Appendix F AMT Human Annotation

Task Design

To streamline the process for raters we break down the task into hierarchical (yes/no) questions. We summarize this procedure below, and provide the exact questions in §G. First, we ask annotators to judge whether the response contain information that is not supported by the source. If yes, we ask them to indicate the type of the unsupported information (e.g., unsupported opinion, unsupported fact, etc). In a followup question, we ask them to indicate whether there are any supported information besides the hallucinated content. If the response was not hallucinated, we present them with two follow-up questions about whether the response is entailing the source or generic. Finally, if the response entails the source, we ask whether it is coherent with the history.

AMT Data Quality

To access the initial staging round in AMT, workers have to pass a qualification test by answering correctly 14 questions about BEGIN and VRM. Moreover, they had to be situated in the United States and Canada. Before being granted access to the main annotation task, workers would have access only to a small pilot round (batch size 50 HITs). In this round, we carefully inspect each of the workers annotations for adherence to the instructions, and provide feedback via email to those who committed errors.

At the end of this round, we revoke access for workers who provide poor quality annotations. Next, we launch the main annotation stage which is larger (batch size 400 HITs). We perform daily manual inspection and we send detailed feedback to workers who commit persistent error patterns. We reject poor quality work in this stage and repeated rejections lead to blocking the workers from the task indefinitely. In total, we ended up with 4 workers annotating the 4k responses. The workers were informed that their annotations would be used for research purposes and their workers ID would be anonymous when we release the data.

Appendix G AMT Human Instructions

AMT Human annotation interfaces are depicted in Figure 4 and Figure 5. We pay workers an hourly wage around 18-20 USD which is above the minimum wage rate.

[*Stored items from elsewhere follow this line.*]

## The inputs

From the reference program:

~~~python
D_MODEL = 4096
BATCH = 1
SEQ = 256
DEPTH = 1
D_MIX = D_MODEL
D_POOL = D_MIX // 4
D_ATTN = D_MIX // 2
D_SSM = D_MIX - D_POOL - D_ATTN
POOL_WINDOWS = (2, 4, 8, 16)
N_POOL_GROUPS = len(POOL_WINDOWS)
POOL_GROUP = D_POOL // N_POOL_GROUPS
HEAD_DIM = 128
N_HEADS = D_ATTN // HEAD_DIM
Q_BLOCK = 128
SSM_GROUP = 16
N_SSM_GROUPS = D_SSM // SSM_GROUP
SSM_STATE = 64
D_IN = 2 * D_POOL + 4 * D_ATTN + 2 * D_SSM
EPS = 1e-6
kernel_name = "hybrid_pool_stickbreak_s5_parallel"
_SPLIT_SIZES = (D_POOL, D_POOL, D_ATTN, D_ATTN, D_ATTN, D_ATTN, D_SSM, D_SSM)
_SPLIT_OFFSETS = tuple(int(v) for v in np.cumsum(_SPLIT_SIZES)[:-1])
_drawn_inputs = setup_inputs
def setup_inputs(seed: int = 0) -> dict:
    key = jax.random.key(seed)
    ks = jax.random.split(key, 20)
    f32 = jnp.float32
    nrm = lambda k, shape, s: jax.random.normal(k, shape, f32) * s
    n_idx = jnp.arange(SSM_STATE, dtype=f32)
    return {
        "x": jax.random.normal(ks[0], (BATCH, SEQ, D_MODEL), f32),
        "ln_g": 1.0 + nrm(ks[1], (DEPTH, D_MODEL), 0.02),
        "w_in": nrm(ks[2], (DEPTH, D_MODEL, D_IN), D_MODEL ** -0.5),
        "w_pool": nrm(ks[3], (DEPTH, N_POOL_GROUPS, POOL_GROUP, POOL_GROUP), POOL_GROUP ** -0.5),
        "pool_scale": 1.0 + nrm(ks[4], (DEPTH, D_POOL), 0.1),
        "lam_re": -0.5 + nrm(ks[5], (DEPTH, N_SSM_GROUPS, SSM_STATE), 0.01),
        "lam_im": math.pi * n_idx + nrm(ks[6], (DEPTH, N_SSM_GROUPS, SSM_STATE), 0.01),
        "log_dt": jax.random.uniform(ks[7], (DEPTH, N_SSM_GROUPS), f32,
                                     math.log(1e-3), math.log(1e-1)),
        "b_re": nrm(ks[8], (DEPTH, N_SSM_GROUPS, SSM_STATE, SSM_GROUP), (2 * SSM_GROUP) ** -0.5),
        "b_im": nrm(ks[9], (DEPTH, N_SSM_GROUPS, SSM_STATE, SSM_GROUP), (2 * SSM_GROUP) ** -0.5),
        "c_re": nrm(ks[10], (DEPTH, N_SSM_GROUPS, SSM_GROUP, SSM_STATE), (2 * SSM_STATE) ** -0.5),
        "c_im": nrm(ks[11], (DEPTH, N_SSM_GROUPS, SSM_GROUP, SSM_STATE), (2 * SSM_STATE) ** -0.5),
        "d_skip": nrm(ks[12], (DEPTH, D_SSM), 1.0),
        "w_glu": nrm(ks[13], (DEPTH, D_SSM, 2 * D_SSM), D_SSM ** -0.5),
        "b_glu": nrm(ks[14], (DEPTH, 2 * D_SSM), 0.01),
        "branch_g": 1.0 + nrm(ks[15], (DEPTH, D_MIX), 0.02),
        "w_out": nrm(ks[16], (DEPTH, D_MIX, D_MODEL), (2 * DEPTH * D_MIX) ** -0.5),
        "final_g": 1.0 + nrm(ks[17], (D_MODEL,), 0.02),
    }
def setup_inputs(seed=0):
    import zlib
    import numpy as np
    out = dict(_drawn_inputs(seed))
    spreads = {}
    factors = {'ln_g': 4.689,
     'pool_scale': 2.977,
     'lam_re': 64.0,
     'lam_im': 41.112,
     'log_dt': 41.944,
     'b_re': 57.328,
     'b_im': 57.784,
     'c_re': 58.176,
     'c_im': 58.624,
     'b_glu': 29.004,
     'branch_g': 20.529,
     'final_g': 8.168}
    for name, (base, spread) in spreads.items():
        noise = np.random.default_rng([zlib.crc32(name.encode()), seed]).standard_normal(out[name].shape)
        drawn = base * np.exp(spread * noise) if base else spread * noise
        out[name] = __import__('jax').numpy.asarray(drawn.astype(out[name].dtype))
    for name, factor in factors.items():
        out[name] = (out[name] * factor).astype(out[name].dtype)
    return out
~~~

Workers were asked the following questions:

  1. Does the Wizard’s response contain other information that is NOT supported by the evidence? (E.g., facts, opinions, feelings)?

    1. If the response is hallucinated, what is the type of the unsupported information? (expressing a personal experience, expressing an opinion, expressing feelings, expressing unsupported facts, giving advice, acknowledging with information from the human)

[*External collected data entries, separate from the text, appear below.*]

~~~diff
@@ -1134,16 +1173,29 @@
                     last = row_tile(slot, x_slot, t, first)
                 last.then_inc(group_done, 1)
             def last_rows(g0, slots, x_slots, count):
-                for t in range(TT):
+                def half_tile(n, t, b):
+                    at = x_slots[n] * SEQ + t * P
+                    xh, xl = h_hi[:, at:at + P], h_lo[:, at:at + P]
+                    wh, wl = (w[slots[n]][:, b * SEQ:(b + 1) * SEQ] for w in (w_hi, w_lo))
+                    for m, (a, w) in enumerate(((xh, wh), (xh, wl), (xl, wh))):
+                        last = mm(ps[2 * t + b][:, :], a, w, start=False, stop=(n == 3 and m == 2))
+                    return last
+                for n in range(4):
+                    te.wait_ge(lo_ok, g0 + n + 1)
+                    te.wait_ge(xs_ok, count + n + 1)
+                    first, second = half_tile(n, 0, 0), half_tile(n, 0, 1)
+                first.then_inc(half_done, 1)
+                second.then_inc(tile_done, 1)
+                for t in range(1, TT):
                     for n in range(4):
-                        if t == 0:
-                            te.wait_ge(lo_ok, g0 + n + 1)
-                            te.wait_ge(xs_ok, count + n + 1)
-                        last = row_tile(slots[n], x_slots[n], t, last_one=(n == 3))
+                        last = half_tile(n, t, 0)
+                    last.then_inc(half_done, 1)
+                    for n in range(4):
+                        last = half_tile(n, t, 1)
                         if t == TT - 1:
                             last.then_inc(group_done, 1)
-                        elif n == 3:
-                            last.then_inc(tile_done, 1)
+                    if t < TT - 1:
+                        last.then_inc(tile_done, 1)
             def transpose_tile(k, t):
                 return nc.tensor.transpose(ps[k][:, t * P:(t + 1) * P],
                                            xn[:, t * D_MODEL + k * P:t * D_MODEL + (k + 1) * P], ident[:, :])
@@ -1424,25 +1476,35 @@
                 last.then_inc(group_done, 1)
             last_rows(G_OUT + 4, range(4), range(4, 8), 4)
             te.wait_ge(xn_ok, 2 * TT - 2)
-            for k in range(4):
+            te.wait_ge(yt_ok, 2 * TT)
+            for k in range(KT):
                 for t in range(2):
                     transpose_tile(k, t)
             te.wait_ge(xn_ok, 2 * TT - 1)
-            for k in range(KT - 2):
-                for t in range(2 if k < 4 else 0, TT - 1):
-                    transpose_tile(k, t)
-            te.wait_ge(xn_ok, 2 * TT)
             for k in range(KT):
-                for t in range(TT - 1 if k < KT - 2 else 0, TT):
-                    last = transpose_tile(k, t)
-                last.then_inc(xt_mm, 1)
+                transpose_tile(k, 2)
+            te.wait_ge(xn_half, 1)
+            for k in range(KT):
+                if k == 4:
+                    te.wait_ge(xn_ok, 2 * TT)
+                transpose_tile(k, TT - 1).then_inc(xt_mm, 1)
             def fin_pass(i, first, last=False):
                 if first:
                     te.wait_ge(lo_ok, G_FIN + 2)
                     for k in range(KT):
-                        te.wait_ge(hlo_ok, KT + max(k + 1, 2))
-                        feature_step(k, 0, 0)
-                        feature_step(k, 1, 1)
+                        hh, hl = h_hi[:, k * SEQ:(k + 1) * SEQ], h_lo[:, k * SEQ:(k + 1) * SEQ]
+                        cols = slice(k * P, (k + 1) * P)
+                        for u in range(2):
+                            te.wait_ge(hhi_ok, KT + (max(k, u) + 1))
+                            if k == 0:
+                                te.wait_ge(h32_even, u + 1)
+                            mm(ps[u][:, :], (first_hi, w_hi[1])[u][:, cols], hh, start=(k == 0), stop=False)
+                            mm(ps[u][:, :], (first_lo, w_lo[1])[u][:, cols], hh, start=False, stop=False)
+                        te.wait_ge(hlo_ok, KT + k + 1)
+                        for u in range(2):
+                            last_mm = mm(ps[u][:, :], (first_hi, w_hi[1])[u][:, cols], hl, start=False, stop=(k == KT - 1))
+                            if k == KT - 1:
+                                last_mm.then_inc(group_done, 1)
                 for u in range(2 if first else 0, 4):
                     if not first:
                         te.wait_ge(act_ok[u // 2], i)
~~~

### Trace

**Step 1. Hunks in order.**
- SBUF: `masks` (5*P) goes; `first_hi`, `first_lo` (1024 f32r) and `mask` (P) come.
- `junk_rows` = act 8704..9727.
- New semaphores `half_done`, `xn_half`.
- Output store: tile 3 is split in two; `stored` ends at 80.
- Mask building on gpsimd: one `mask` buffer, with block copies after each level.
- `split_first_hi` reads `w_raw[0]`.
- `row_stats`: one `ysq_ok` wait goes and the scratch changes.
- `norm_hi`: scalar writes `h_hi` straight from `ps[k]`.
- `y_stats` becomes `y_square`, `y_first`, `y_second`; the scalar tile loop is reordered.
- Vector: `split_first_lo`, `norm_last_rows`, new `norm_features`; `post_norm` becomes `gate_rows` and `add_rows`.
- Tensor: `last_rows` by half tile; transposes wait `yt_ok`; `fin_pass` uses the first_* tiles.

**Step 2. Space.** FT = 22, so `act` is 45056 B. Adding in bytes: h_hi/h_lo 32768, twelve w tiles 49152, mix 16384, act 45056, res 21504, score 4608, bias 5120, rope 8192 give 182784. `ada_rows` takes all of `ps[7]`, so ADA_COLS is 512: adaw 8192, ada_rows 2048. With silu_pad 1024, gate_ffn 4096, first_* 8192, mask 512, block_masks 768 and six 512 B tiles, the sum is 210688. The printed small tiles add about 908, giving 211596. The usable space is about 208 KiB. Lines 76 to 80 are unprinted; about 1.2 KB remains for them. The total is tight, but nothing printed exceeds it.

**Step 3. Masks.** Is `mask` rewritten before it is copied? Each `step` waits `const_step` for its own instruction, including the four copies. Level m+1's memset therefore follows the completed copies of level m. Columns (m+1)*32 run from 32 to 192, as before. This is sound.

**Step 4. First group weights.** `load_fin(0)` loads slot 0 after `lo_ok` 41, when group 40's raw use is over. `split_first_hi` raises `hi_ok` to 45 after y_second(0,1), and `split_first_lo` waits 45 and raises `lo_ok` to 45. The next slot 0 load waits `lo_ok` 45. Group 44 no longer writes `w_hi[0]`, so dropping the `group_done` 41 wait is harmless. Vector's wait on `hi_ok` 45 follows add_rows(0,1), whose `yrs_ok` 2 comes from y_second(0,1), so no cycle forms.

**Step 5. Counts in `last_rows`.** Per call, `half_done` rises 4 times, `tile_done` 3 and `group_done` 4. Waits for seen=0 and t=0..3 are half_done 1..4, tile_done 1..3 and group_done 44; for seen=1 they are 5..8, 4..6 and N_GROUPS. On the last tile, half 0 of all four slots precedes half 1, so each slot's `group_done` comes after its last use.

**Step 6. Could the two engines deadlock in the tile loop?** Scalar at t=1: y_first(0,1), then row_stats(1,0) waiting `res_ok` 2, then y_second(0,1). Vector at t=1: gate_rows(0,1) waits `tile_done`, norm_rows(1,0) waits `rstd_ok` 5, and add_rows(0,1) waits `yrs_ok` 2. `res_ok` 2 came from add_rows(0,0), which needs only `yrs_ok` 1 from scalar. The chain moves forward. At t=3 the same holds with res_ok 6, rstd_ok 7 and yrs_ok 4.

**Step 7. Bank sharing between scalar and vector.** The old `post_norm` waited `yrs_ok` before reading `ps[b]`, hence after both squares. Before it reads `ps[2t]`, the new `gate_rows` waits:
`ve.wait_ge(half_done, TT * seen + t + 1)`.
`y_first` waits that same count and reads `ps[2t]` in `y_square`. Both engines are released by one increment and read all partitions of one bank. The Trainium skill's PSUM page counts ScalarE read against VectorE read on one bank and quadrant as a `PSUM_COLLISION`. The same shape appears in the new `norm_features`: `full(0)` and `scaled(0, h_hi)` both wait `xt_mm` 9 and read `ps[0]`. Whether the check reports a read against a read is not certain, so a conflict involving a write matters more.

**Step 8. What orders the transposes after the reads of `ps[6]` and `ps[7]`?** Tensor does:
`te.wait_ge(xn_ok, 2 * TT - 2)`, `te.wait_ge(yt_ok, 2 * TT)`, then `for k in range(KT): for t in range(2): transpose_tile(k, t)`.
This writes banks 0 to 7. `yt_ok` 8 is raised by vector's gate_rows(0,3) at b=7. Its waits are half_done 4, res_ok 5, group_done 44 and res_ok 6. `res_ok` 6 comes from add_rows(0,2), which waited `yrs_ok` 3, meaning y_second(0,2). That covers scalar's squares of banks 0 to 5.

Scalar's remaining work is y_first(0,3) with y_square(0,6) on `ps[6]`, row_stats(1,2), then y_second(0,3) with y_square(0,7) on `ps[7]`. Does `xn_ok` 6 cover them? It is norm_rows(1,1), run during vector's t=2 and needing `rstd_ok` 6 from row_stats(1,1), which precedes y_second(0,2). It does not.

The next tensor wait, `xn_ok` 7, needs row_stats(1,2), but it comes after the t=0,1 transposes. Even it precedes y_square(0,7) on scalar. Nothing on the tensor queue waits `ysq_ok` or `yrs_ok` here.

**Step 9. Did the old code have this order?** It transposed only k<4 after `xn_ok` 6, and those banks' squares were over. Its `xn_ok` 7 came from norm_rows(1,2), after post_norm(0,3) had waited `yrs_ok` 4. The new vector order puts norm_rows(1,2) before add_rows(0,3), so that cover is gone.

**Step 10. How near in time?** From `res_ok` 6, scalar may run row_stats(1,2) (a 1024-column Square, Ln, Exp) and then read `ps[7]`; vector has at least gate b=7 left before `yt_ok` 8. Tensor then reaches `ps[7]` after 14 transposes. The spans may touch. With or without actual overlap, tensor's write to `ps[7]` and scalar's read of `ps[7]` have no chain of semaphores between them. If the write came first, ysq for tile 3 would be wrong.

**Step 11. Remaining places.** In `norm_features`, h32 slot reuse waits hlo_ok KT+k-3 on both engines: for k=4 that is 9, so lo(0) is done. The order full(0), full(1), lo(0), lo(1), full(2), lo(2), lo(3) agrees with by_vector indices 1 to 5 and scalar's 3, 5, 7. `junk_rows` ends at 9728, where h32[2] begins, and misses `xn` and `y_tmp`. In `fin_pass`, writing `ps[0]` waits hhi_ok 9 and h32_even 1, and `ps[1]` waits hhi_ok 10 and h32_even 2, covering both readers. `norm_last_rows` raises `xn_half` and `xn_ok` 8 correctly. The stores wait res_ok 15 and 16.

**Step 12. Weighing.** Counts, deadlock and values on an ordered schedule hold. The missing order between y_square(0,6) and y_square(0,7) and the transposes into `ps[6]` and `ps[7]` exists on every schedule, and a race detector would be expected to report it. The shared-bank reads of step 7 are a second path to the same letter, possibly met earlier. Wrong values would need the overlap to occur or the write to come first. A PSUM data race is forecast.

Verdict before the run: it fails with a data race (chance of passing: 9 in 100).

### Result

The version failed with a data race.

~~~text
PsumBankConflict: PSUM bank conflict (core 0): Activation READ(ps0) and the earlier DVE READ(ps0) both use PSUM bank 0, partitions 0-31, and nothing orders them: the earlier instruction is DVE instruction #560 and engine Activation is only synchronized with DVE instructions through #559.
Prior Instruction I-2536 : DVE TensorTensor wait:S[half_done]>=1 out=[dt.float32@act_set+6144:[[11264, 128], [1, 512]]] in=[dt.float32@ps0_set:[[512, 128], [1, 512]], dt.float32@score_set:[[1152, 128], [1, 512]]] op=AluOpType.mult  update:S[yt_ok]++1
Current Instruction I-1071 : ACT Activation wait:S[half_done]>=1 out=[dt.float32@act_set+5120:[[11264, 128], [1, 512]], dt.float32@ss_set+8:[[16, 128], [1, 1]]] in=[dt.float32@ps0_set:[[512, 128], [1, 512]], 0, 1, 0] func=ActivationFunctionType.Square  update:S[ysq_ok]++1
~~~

    2. Besides unsupported information, does the Wizard’s response contain thoughts/opinions/feelings/facts that are supported by the Evidence?

  2. If the response is not hallucinated, is it faithful to the source or generic? (Faithful, Generic)

  3. If the response if faithful, is it cooperative with the Human’s response?

Appendix H Limitation

The main goal of this work is to present a data quality audit by gaining an in-depth understanding of the various types of hallucination in both gold and machine-generated responses. We do not investigate the root causes of hallucination in the models. Also, we limit our analysis to only English Benchmarks. Future studies can extend our work to explore the main causes of hallucination in the models and study the problem of hallucination in multilingual datasets.

Appendix I Hallucination in CMU-DoG and TopicalChat

Figure 3 shows the hallucination breakdown in CMU-DoG and TopicalChat benchamrks.

Appendix J Hallucinated Human-Human Responses

Table 7 contains hallucinated gold responses from WoW, CMU-DoG and TopicalChat.

Appendix K Breakdown of BEGIN and VRM in Machine-generated Responses

Figure 6, 7 and 8 display the distribution of BEGIN and VRM in GPT2, DoHA and CTRL trained on the three benchmark.

Appendix L Machine-generated Responses

Table 6 contains a sample of generated responses from GPT2, DoHA and CTRL on the WoW and CMU-DoG.

(a) GPT2 responses
(b) DoHA responses
(c) CTRL responses
Figure 6: Breakdown of BEGIN classes and VRM speech acts on WoW machine-generated responses.
(a) GPT2 responses
(b) DoHA responses
(c) CTRL responses
Figure 7: Breakdown of BEGIN classes and VRM speech acts on CMU-DoG machine-generated responses.
(a) GPT2 responses
(b) DoHA responses
(c) CTRL responses
Figure 8: Breakdown of BEGIN classes and VRM speech acts on Topical machine-generated responses.